__EXERCISE__
Where a line of the material contains the string "einsum", copy that line.

__RECORDS PROVIDED__
%%

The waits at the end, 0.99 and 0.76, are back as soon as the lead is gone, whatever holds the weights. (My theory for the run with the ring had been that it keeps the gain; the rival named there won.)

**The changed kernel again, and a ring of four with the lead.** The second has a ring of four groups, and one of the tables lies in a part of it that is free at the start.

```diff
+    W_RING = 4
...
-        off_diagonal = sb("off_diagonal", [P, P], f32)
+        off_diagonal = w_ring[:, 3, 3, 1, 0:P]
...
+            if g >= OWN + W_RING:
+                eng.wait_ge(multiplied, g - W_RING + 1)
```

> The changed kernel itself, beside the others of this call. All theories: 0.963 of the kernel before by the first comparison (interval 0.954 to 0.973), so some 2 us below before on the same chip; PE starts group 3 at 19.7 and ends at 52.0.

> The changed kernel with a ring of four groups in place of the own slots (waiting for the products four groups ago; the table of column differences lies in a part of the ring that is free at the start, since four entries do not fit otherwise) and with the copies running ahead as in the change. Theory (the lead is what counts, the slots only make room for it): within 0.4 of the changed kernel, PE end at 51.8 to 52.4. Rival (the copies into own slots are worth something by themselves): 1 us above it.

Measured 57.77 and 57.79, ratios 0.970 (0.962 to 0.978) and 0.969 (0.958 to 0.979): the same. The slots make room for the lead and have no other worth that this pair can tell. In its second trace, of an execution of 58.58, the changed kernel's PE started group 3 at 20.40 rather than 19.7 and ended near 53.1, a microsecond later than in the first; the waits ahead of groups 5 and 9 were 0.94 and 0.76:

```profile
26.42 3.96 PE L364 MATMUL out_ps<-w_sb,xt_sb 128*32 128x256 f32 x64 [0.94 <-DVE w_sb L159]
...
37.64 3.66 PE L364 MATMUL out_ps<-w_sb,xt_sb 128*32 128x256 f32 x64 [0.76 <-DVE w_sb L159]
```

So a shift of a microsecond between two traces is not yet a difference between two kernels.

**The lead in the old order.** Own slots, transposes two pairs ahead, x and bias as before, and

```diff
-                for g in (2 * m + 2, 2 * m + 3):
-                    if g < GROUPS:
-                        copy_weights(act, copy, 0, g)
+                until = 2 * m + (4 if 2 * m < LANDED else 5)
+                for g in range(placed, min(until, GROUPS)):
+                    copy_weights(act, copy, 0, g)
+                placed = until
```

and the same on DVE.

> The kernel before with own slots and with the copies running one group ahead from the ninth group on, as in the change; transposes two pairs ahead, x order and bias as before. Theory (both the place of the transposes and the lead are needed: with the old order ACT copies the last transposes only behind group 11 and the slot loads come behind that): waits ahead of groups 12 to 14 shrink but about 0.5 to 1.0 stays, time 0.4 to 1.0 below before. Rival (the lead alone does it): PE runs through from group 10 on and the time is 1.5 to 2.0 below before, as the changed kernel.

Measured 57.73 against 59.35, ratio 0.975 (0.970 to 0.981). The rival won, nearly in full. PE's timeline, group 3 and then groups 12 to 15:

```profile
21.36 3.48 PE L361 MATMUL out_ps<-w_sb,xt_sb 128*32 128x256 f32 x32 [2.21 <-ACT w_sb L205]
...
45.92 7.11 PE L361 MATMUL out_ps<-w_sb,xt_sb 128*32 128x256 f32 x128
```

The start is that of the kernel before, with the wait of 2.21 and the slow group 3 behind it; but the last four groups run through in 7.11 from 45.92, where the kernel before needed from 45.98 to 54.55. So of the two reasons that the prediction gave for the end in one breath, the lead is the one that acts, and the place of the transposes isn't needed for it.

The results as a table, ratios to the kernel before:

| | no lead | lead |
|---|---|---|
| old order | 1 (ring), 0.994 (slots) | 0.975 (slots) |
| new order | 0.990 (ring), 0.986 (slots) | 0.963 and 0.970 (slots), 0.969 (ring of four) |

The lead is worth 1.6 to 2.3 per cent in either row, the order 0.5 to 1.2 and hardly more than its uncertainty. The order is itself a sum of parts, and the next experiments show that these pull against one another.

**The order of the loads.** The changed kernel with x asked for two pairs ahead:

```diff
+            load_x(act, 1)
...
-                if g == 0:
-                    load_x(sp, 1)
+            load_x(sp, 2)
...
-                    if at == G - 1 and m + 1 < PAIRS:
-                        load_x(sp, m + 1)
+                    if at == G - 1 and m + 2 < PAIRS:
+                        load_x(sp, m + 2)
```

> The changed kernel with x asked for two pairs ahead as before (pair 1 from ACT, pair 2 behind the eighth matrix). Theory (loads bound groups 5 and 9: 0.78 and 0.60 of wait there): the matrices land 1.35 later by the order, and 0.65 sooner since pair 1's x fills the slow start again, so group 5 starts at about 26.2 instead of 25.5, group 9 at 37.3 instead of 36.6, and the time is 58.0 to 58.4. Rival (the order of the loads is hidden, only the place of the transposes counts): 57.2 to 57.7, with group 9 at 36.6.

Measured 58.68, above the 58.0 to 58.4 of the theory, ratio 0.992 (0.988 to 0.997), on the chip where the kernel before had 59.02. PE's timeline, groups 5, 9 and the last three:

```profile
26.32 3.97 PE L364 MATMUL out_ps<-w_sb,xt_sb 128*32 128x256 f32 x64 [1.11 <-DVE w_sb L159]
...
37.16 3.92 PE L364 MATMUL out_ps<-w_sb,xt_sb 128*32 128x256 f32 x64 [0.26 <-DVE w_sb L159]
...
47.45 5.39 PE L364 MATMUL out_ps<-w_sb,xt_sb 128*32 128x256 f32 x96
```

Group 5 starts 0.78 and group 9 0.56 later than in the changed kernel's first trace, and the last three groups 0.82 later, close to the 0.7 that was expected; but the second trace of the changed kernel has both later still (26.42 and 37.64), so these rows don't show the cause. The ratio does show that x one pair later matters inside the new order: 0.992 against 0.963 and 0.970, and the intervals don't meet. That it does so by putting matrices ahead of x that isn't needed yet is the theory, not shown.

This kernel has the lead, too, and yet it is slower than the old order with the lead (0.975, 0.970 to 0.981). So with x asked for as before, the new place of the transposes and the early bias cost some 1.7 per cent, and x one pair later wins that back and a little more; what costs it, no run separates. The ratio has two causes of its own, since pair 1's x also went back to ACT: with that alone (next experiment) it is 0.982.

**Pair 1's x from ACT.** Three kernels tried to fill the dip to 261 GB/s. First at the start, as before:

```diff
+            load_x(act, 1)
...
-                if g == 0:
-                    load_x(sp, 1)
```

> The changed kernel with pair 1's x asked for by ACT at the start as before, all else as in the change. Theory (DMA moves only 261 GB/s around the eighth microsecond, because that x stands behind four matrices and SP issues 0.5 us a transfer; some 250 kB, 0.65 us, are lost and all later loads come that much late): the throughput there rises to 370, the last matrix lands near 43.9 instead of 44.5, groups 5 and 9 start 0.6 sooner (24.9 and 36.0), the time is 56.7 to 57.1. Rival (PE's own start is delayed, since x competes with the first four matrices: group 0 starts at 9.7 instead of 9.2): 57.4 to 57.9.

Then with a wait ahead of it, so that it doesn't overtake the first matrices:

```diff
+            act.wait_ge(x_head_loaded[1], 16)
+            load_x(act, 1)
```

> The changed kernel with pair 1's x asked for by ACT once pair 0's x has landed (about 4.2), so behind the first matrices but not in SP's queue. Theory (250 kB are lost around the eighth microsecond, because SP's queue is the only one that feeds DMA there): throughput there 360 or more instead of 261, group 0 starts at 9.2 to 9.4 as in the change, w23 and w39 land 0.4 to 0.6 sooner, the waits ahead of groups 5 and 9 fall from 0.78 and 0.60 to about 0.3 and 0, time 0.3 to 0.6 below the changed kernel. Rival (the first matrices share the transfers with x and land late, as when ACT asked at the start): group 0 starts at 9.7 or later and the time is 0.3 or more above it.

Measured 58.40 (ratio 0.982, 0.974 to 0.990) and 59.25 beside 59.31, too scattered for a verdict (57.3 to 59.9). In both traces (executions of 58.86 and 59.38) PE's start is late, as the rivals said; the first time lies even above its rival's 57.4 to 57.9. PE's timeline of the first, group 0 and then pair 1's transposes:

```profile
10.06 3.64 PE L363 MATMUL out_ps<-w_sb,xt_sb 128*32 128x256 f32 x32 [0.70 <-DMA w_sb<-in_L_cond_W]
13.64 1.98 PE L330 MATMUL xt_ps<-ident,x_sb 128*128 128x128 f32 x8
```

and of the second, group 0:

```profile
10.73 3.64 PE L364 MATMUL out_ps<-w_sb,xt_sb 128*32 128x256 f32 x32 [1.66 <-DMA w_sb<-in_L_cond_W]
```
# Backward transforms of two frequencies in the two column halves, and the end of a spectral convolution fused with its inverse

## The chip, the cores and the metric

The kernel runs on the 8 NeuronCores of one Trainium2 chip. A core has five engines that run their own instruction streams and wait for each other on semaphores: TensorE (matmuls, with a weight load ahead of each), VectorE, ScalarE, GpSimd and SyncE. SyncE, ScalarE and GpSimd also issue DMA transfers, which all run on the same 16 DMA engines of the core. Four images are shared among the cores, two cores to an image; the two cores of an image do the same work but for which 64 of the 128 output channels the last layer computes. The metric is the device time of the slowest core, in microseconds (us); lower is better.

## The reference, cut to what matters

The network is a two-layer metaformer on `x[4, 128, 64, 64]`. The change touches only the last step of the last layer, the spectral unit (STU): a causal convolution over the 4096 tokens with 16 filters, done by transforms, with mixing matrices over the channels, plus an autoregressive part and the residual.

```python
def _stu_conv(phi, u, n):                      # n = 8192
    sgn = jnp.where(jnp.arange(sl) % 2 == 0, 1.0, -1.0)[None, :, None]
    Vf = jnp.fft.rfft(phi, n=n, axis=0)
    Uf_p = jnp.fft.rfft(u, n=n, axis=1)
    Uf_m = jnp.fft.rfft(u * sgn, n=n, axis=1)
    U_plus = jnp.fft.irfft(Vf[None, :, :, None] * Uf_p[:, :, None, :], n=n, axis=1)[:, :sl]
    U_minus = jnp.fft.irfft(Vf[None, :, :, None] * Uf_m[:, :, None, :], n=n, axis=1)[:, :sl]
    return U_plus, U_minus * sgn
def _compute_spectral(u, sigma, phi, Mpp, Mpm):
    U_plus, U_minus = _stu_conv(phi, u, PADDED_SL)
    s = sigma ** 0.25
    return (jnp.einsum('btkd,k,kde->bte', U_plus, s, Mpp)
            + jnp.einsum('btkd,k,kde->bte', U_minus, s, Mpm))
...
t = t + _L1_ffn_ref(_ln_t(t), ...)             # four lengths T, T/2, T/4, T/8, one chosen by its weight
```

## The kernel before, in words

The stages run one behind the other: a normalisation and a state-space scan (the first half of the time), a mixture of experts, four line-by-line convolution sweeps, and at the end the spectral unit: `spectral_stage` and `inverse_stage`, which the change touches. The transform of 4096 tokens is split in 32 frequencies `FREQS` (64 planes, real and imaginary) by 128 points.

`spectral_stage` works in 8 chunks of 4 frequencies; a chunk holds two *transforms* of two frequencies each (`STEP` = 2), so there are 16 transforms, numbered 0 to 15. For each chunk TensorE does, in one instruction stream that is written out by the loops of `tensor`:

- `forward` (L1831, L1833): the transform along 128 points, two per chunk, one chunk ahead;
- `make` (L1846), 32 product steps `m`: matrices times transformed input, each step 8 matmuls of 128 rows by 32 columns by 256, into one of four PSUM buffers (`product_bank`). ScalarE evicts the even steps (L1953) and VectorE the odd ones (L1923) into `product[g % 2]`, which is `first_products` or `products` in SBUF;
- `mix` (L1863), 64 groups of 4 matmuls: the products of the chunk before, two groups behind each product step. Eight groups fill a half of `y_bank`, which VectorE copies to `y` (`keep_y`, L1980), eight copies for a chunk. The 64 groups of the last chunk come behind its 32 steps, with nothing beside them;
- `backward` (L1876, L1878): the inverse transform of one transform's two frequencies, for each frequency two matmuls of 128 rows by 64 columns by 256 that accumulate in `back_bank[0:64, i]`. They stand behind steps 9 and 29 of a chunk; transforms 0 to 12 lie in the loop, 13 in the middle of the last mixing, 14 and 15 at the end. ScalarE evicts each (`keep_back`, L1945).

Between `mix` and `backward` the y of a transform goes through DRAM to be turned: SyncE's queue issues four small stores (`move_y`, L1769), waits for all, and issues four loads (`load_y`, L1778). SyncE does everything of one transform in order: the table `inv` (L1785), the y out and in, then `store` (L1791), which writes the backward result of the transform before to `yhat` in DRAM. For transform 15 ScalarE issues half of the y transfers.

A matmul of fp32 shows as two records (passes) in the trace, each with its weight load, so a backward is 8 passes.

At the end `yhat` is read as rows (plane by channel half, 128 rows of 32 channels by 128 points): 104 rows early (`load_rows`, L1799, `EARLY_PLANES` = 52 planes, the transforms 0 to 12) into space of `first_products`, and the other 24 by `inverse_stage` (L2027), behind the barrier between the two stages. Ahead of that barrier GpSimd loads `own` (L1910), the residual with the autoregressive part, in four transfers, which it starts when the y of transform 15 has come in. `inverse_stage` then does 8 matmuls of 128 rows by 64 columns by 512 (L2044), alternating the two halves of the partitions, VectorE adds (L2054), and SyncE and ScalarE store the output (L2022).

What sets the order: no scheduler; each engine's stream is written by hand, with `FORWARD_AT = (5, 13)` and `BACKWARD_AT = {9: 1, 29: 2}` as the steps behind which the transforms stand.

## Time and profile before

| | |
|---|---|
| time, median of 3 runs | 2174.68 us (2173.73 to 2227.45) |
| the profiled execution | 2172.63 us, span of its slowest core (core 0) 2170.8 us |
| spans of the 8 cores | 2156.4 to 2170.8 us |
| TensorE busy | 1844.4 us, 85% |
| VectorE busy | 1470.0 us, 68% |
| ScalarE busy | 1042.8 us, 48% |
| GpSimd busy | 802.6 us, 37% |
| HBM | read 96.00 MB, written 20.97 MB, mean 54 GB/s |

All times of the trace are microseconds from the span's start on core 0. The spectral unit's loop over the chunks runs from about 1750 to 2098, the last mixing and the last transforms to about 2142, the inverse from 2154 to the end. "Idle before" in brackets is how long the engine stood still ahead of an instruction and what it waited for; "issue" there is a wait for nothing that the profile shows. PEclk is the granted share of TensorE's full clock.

%%

__RESPONSE BELOW__
    return (jnp.einsum('btkd,k,kde->bte', U_plus, s, Mpp)
            + jnp.einsum('btkd,k,kde->bte', U_minus, s, Mpm))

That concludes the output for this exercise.